Go to the line containing "13. Sweep bookkeeping." in the records below and print it and every following line exactly, on through the line containing "14. The repeat", then stop.

Study material:
[Start of Attachment]

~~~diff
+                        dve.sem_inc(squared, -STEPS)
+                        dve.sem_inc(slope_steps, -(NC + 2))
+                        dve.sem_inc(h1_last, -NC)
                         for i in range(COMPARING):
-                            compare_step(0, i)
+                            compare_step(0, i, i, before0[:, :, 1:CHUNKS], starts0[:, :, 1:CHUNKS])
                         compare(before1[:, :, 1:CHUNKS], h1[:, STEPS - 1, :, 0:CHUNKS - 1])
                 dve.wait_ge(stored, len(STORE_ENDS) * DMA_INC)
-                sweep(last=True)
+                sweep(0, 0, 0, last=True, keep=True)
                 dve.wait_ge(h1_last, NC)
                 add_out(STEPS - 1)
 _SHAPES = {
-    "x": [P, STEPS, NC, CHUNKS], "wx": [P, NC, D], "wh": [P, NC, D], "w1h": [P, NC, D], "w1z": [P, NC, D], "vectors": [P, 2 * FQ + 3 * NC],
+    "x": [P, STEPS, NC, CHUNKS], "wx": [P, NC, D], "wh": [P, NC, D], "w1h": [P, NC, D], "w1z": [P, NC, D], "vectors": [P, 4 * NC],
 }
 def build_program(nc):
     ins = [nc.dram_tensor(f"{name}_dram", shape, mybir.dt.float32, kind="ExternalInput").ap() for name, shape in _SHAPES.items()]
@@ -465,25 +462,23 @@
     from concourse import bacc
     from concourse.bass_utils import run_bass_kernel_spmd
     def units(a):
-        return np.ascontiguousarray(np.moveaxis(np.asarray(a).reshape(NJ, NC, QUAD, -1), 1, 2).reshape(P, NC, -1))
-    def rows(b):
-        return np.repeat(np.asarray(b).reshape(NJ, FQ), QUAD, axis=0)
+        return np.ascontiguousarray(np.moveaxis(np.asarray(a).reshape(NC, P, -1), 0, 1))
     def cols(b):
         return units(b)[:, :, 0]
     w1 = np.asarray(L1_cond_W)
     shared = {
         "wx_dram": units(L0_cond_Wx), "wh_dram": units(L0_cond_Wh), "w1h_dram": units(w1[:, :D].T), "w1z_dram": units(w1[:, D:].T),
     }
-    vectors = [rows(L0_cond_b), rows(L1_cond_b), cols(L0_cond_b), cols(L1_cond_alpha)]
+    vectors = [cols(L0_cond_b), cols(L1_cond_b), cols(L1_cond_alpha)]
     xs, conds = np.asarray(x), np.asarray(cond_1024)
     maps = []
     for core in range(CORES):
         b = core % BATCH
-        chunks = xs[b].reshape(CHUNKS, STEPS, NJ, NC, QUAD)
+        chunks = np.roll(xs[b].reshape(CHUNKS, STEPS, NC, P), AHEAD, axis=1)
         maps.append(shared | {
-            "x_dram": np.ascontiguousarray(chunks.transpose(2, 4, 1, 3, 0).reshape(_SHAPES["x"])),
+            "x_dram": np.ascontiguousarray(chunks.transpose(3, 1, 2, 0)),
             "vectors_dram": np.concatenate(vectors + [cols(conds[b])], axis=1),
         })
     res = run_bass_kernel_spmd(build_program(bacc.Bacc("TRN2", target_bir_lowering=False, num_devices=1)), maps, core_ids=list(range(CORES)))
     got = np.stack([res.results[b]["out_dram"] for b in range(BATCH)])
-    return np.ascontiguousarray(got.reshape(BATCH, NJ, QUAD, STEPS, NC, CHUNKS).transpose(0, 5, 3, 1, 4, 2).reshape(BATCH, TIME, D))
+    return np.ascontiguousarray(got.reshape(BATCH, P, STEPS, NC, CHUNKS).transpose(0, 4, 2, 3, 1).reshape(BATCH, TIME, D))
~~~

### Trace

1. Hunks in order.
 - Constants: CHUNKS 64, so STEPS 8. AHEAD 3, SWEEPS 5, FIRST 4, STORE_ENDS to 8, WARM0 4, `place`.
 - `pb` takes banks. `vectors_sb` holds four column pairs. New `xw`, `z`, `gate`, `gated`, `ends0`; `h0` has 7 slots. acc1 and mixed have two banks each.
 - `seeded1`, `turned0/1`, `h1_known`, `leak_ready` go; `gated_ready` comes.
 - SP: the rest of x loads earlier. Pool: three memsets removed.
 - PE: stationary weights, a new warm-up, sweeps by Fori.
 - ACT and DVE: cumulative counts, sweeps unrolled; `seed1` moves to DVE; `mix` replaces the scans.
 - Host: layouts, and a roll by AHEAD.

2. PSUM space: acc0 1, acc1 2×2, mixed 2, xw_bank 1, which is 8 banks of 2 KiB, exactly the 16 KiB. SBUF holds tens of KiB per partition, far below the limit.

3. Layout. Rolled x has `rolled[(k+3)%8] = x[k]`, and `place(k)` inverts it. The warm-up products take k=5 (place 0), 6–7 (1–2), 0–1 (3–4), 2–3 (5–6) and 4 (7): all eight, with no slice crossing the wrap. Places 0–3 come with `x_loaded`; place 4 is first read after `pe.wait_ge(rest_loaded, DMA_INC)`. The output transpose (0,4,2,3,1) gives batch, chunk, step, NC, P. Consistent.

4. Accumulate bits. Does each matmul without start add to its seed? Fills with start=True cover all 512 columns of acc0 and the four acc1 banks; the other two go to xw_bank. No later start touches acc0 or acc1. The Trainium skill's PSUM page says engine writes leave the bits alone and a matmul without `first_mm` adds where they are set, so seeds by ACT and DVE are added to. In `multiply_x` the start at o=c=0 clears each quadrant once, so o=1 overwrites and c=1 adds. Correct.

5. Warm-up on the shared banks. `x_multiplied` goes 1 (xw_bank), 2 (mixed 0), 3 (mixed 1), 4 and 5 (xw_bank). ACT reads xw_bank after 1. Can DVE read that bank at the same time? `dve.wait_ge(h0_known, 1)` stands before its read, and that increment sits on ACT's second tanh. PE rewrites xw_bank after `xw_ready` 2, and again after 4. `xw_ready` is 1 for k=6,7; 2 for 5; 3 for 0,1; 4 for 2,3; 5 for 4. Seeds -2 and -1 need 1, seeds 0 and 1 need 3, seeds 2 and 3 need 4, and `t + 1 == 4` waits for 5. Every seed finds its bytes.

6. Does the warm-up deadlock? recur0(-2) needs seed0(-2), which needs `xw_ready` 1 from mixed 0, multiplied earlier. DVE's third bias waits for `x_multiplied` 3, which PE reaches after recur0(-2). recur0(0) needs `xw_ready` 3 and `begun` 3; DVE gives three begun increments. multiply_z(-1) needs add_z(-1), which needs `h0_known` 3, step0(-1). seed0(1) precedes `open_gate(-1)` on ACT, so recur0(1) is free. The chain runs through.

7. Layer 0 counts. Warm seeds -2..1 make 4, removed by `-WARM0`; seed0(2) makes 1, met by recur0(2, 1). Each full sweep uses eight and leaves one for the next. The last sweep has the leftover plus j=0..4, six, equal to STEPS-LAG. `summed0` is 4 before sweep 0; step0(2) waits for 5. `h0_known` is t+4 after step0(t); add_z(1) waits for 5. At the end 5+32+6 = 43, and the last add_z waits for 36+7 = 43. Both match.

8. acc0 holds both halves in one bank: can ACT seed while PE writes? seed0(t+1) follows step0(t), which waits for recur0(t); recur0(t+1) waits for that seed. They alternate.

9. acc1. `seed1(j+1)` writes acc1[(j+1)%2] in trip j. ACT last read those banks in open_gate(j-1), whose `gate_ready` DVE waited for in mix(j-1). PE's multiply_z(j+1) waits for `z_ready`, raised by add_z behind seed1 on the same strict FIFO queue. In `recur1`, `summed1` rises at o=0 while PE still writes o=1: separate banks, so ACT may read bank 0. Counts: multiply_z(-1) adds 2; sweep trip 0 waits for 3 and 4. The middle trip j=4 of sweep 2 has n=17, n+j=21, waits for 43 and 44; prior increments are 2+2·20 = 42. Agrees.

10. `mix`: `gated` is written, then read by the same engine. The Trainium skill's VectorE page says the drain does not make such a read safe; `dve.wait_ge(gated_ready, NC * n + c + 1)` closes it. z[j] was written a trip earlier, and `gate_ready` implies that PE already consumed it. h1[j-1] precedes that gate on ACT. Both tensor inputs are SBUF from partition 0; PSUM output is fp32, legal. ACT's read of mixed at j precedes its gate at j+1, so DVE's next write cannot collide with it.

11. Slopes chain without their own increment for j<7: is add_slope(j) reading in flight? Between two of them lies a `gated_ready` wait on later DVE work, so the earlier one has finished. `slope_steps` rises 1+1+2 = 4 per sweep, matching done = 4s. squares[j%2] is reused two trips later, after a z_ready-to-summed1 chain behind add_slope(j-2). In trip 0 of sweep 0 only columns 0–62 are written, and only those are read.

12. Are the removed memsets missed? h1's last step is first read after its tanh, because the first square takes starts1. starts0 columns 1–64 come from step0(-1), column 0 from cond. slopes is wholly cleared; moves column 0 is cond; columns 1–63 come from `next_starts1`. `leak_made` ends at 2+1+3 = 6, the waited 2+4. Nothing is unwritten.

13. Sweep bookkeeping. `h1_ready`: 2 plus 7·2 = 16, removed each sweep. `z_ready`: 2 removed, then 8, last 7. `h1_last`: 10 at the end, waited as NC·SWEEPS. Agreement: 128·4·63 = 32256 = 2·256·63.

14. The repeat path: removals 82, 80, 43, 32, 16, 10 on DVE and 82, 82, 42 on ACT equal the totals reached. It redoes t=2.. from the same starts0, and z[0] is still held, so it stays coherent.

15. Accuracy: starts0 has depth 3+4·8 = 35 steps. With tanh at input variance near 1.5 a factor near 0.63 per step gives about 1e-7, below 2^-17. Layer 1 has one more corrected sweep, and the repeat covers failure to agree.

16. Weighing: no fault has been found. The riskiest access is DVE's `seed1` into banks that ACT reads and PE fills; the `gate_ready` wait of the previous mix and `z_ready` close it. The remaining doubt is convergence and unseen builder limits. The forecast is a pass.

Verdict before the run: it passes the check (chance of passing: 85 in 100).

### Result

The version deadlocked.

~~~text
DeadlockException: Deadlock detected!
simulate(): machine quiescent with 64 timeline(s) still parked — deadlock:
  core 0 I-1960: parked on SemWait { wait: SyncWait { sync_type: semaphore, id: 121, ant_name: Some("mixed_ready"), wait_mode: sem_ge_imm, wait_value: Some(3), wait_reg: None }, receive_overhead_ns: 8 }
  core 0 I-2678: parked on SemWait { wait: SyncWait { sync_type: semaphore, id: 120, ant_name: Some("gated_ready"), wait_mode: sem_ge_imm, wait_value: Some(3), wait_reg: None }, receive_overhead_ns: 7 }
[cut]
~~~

[End of Attachment]

Task answer:
13. Sweep bookkeeping. `h1_ready`: 2 plus 7·2 = 16, removed each sweep. `z_ready`: 2 removed, then 8, last 7. `h1_last`: 10 at the end, waited as NC·SWEEPS. Agreement: 128·4·63 = 32256 = 2·256·63.

14. The repeat path: removals 82, 80, 43, 32, 16, 10 on DVE and 82, 82, 42 on ACT equal the totals reached. It redoes t=2.. from the same starts0, and z[0] is still held, so it stays coherent.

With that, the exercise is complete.